Top of Data to examine

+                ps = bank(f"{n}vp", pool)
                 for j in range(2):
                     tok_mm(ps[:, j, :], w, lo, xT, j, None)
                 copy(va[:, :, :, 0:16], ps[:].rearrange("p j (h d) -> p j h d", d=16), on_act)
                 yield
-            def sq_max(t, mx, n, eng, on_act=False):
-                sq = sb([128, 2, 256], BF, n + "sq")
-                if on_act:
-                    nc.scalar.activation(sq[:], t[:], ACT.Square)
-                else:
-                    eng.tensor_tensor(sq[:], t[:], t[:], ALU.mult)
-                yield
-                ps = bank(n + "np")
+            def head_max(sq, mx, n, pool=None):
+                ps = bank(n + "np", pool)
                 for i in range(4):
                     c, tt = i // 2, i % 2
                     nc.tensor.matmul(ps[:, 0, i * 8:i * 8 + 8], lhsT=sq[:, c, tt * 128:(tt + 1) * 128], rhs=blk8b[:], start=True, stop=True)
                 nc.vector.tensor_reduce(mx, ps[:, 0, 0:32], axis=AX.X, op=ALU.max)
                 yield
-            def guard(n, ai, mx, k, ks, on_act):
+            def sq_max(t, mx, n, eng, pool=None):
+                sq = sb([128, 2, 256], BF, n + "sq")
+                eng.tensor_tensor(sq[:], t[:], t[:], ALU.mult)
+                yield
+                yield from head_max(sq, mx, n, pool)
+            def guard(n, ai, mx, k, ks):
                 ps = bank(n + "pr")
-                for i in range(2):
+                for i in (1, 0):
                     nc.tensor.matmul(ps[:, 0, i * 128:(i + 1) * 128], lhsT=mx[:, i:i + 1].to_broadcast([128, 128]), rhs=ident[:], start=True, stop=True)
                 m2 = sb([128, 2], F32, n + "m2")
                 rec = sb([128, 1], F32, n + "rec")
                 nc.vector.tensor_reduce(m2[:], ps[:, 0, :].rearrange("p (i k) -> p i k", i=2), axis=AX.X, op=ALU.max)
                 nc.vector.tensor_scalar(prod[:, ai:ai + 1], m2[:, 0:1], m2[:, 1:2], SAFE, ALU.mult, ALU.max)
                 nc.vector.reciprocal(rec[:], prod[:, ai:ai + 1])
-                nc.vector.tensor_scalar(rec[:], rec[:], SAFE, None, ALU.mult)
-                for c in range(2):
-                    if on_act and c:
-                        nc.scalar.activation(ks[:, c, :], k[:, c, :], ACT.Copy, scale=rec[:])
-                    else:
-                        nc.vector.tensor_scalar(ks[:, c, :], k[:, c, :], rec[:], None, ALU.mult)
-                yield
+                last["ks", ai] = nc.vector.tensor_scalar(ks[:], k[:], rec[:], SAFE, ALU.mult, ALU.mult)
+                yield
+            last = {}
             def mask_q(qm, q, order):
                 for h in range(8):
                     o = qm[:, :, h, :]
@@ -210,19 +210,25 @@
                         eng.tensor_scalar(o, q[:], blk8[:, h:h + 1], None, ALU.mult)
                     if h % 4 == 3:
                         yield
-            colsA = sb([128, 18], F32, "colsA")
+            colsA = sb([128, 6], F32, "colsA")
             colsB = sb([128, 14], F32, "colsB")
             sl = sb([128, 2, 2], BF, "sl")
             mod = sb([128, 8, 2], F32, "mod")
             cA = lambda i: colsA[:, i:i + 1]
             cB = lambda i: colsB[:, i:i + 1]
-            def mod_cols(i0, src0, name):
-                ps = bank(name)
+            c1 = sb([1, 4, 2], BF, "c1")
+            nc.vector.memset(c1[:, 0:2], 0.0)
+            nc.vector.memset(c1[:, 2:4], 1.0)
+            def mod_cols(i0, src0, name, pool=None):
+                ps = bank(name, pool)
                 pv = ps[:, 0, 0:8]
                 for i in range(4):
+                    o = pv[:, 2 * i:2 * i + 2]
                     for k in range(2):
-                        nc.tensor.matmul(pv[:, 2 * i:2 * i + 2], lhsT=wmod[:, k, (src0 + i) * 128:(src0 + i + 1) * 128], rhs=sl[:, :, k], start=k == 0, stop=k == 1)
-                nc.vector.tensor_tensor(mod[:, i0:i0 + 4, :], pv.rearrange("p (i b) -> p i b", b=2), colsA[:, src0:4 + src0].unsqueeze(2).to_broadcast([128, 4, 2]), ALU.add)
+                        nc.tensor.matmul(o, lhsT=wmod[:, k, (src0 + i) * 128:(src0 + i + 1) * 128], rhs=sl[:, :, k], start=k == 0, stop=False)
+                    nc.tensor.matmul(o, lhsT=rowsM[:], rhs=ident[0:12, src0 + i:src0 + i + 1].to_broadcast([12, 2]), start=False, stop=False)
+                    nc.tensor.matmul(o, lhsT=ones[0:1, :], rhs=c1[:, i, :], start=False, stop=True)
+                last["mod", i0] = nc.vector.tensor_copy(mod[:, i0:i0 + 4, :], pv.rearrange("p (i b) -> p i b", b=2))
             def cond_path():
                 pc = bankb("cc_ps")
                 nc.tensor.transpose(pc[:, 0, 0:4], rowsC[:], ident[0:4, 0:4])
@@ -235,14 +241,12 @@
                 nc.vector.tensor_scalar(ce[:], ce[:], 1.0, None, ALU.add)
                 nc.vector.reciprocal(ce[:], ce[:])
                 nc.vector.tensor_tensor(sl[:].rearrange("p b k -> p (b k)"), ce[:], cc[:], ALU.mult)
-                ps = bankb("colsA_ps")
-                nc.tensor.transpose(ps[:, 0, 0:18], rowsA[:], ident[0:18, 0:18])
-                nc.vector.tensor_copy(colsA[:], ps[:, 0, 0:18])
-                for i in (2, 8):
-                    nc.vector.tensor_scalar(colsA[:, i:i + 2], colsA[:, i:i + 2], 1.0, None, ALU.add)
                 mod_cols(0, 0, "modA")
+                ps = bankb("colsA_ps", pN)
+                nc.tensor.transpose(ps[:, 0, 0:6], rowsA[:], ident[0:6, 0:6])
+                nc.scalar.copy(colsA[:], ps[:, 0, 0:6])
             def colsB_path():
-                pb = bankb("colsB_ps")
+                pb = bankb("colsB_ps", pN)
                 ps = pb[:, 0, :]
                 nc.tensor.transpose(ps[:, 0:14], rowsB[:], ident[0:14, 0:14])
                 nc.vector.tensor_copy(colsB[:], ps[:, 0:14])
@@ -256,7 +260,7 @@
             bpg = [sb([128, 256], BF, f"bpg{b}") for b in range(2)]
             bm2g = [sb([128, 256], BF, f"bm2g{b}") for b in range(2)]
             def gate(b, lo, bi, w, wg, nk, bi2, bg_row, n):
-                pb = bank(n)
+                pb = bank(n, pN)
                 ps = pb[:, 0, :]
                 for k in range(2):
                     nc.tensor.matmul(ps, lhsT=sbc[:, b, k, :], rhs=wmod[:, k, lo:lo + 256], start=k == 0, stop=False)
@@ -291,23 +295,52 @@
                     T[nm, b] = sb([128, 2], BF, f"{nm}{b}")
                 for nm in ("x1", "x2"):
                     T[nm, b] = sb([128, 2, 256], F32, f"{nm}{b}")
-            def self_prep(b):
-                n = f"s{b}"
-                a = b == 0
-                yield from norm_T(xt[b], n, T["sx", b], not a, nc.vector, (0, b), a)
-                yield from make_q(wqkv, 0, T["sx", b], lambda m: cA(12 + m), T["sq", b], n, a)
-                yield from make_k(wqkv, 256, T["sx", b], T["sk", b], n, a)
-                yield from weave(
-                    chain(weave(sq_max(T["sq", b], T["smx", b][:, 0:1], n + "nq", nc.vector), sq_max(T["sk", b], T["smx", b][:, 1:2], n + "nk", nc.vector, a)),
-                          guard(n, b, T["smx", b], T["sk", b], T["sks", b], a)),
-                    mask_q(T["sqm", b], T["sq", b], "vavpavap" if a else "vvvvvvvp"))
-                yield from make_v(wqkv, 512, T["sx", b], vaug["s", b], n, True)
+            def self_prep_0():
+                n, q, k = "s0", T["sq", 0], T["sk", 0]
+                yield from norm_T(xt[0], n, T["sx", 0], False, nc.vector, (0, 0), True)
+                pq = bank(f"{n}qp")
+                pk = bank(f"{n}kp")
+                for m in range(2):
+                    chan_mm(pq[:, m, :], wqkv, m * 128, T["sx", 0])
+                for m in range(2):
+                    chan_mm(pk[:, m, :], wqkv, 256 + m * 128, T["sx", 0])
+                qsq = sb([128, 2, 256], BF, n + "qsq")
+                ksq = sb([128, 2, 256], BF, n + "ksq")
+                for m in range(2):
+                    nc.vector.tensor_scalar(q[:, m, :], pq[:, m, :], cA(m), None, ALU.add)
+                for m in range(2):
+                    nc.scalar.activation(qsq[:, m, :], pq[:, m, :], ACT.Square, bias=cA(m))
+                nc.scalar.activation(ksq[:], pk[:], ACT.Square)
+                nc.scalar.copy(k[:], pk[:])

Bottom of Data to examine

▸ **The task**
When a line in the material contains the string "last", copy that line.

▸ **Reply**
+                last["ks", ai] = nc.vector.tensor_scalar(ks[:], k[:], rec[:], SAFE, ALU.mult, ALU.mult)
+            last = {}
+                last["mod", i0] = nc.vector.tensor_copy(mod[:, i0:i0 + 4, :], pv.rearrange("p (i b) -> p i b", b=2))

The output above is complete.